The job is to find each line of the records below that includes the word "ahead" and copy it.

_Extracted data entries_
***

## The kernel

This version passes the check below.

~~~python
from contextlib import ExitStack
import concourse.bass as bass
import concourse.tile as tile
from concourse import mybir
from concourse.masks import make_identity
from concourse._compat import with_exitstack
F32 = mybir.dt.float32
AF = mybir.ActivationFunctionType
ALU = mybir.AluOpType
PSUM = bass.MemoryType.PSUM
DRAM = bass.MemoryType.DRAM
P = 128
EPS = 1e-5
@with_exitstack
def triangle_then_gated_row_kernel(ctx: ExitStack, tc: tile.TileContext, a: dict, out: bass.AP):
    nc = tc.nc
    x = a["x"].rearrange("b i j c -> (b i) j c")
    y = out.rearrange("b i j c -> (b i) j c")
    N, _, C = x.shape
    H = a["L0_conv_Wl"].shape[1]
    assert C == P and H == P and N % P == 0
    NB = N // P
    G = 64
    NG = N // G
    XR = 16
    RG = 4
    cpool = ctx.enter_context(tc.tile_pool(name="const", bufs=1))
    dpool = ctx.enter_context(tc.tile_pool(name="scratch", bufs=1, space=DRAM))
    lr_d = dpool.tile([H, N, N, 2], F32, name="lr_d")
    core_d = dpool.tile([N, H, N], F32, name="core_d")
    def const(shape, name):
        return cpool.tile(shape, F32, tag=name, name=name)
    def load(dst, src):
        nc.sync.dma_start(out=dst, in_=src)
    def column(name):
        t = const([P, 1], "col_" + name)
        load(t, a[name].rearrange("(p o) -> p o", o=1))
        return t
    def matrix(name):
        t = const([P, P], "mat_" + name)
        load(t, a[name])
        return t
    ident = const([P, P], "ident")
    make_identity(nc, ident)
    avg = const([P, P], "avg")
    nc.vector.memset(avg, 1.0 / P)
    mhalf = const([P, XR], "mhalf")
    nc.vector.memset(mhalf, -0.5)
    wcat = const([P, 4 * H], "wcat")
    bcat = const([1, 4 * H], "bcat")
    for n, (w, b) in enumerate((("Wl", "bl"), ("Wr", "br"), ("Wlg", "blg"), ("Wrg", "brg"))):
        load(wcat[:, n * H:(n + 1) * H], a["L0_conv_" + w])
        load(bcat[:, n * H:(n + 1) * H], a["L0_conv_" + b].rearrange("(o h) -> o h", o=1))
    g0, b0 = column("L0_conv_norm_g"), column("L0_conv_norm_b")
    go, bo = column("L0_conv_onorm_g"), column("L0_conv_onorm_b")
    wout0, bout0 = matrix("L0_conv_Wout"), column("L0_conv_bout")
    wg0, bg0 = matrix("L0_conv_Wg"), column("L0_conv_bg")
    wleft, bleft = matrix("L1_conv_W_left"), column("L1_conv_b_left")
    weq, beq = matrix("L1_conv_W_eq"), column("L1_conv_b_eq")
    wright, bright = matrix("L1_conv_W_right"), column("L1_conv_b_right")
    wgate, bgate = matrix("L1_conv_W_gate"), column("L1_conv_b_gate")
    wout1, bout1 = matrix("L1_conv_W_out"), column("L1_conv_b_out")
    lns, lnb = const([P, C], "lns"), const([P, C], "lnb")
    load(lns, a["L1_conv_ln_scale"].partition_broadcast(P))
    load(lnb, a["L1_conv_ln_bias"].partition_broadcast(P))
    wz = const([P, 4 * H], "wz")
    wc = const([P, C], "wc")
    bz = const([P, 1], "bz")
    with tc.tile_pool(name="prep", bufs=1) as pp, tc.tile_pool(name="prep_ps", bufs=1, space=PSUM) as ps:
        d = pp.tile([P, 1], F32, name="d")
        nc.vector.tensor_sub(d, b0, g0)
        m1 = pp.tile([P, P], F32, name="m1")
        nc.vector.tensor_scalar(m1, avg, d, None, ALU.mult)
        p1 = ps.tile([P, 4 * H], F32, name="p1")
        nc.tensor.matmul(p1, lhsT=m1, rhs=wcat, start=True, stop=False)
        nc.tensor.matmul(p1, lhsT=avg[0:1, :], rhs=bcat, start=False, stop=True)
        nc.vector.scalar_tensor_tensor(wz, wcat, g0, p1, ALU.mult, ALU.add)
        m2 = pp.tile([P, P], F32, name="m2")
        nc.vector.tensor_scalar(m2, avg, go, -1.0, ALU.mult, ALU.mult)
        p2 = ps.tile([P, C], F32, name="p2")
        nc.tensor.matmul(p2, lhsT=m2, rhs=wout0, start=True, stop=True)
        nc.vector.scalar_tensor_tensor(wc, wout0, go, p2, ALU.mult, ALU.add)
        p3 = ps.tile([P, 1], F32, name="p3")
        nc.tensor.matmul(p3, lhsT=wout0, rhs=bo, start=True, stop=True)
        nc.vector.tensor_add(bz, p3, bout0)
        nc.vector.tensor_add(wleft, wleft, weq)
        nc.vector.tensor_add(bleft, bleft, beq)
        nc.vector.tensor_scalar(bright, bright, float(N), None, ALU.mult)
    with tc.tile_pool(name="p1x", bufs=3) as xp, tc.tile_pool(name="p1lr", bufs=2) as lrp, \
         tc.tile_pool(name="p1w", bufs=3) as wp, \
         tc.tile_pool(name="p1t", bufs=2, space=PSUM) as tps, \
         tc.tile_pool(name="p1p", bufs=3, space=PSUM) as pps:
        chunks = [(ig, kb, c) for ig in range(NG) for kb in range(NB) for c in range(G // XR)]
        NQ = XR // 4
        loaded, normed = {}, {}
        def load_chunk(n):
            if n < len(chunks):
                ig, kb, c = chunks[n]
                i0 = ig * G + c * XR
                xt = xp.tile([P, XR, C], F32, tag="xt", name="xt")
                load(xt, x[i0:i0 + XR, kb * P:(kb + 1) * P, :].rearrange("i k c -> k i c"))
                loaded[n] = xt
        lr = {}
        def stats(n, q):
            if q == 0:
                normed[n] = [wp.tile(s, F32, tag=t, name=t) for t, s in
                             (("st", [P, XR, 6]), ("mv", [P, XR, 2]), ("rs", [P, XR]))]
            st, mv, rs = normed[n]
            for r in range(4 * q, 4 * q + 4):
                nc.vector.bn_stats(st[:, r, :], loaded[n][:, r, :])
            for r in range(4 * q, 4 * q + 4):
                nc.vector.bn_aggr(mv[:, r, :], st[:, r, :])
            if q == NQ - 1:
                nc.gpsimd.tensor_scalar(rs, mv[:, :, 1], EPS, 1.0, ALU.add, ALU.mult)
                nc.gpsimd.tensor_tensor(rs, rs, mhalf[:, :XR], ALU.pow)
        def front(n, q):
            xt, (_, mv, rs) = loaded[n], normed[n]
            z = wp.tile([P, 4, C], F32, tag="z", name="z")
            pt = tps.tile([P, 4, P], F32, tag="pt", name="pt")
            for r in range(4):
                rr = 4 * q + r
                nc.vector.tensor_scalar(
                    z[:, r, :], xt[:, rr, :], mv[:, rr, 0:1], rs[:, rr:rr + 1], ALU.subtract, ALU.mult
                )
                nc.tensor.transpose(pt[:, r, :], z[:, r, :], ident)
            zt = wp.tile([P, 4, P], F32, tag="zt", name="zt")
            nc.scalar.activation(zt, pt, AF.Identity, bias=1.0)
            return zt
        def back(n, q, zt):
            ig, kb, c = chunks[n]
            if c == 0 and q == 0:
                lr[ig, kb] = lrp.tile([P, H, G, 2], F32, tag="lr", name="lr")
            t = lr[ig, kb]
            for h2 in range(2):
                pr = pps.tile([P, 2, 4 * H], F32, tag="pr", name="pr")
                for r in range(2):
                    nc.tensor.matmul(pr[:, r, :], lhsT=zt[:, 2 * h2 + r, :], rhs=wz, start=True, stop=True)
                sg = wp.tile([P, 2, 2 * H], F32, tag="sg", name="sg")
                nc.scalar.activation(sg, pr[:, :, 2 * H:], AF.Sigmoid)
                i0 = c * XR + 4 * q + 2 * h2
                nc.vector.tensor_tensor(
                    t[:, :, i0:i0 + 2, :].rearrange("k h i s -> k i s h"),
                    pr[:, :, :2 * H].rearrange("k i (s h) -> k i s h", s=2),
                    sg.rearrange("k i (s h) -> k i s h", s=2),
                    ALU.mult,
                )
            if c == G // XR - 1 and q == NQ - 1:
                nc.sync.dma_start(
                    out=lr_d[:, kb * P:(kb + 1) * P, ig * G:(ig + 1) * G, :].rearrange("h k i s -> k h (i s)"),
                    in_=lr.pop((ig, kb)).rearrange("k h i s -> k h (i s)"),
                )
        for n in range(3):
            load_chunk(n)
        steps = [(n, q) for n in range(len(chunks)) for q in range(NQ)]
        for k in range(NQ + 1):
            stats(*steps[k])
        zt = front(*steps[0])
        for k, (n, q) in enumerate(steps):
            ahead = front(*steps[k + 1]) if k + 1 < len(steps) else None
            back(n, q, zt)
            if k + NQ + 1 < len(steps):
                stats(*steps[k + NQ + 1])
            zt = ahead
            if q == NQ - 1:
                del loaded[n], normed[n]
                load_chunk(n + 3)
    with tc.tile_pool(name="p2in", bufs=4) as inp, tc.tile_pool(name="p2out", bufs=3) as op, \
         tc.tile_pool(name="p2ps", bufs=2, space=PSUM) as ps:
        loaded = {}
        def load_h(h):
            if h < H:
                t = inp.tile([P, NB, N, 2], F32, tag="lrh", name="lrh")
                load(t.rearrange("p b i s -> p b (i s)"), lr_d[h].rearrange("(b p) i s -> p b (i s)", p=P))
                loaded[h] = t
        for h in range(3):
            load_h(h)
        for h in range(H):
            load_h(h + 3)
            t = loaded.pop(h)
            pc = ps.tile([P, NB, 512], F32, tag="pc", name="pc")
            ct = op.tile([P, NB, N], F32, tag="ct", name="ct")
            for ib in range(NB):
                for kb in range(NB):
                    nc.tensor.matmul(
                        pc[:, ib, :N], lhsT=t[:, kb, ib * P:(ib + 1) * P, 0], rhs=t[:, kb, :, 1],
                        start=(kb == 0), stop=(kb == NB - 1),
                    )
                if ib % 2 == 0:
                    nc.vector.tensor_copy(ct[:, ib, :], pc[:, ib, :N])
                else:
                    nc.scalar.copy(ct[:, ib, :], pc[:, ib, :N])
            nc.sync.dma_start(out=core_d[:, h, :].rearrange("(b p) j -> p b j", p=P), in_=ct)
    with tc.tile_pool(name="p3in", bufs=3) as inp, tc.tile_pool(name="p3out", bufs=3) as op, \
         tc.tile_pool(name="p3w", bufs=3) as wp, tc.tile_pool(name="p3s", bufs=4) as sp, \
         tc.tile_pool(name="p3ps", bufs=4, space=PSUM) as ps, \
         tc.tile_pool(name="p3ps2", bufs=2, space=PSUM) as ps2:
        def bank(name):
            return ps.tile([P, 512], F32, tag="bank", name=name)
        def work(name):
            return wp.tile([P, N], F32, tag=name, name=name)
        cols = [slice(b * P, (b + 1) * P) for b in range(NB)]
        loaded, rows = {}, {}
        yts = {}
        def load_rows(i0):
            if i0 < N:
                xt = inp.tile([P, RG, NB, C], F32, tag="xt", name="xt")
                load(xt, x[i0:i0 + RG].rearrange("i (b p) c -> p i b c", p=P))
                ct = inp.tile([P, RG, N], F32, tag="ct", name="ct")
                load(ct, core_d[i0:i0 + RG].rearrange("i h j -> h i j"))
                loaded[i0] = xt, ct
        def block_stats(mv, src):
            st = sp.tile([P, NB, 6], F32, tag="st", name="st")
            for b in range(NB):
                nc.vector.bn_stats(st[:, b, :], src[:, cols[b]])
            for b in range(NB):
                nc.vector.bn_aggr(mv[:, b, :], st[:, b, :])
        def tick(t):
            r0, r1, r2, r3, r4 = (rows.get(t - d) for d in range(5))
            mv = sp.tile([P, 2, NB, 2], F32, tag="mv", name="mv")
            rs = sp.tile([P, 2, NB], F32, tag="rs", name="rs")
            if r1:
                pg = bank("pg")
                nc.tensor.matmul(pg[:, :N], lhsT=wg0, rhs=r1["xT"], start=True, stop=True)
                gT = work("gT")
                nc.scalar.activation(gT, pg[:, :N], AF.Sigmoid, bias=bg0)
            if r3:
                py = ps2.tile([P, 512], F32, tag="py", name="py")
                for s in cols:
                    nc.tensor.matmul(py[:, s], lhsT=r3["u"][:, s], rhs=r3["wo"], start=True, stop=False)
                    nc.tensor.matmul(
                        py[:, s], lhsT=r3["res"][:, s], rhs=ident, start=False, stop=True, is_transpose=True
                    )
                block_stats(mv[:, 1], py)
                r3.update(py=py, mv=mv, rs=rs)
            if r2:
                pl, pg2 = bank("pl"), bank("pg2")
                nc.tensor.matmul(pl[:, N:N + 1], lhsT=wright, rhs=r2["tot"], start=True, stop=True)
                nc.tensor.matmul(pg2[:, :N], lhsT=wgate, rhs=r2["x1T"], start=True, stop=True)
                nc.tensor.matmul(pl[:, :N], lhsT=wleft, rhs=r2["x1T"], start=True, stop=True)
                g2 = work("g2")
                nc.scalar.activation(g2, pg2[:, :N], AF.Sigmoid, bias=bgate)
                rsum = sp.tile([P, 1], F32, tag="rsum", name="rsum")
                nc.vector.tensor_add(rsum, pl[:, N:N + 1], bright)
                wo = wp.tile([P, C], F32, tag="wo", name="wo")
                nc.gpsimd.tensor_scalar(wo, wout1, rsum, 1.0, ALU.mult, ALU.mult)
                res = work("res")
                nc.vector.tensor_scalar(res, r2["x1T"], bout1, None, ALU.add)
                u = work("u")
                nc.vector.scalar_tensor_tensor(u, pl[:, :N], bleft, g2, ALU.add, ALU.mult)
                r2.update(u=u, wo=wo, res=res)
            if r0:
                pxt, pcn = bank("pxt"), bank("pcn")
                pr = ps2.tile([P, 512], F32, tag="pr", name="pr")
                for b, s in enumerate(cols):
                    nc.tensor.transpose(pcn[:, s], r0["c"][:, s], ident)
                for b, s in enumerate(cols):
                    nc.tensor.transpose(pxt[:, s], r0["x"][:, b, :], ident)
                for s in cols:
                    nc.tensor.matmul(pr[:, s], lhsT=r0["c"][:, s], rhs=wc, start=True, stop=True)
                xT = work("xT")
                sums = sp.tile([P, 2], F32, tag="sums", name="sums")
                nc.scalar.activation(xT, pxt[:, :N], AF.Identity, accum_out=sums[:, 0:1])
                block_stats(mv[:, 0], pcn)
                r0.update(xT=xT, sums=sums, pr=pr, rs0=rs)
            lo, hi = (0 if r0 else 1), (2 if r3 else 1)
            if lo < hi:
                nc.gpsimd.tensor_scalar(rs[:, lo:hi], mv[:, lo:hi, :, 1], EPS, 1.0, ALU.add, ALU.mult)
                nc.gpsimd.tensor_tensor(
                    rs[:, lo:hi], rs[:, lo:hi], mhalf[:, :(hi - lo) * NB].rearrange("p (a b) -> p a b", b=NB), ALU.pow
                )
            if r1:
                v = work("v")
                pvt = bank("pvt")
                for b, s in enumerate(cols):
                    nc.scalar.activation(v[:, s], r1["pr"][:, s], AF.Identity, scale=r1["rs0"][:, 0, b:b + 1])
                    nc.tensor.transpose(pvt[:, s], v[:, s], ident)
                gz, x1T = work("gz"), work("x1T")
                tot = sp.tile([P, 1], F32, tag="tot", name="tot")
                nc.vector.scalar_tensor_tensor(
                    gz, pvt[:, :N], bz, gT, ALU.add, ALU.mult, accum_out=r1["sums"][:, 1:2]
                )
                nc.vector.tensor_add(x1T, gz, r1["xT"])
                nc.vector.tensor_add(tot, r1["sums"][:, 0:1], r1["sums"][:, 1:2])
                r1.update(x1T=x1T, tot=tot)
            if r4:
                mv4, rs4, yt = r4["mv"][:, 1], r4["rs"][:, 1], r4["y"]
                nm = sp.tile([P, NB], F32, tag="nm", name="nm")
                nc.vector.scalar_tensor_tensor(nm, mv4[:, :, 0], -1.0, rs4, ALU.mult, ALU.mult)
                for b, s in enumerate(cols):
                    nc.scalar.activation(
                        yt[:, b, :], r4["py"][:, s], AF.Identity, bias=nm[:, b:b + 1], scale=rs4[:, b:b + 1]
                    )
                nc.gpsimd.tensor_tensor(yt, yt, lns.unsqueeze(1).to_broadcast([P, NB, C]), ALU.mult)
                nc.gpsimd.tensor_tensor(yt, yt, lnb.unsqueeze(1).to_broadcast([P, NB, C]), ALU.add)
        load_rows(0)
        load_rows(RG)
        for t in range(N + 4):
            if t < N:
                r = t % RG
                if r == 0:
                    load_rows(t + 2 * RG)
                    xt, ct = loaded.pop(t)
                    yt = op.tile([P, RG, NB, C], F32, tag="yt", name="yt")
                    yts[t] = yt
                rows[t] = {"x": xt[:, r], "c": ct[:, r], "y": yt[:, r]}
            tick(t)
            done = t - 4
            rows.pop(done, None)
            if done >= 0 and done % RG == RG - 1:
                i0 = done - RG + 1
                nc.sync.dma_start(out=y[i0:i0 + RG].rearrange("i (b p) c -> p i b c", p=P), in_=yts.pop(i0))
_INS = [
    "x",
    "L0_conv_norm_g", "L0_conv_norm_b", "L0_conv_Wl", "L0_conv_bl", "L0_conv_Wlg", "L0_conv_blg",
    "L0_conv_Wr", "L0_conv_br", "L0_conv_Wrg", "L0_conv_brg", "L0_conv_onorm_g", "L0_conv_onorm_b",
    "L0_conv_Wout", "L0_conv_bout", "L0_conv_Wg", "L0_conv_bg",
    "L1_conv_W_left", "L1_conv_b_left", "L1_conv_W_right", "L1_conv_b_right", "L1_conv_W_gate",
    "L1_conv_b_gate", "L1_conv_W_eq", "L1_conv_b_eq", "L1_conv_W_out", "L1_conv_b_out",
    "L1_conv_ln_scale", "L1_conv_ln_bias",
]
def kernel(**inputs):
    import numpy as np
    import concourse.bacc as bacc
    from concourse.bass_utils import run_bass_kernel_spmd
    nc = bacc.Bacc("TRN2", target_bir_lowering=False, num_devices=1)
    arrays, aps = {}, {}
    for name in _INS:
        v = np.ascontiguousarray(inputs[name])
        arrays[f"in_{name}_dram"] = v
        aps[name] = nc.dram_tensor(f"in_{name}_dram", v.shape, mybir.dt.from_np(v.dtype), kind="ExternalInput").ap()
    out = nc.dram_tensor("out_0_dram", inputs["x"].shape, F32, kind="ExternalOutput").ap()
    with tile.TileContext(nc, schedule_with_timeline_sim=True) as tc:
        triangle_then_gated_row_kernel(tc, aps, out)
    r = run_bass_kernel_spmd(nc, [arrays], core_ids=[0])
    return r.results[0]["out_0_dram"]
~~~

***

_WRITTEN SOLUTION_
            ahead = front(*steps[k + 1]) if k + 1 < len(steps) else None
            zt = ahead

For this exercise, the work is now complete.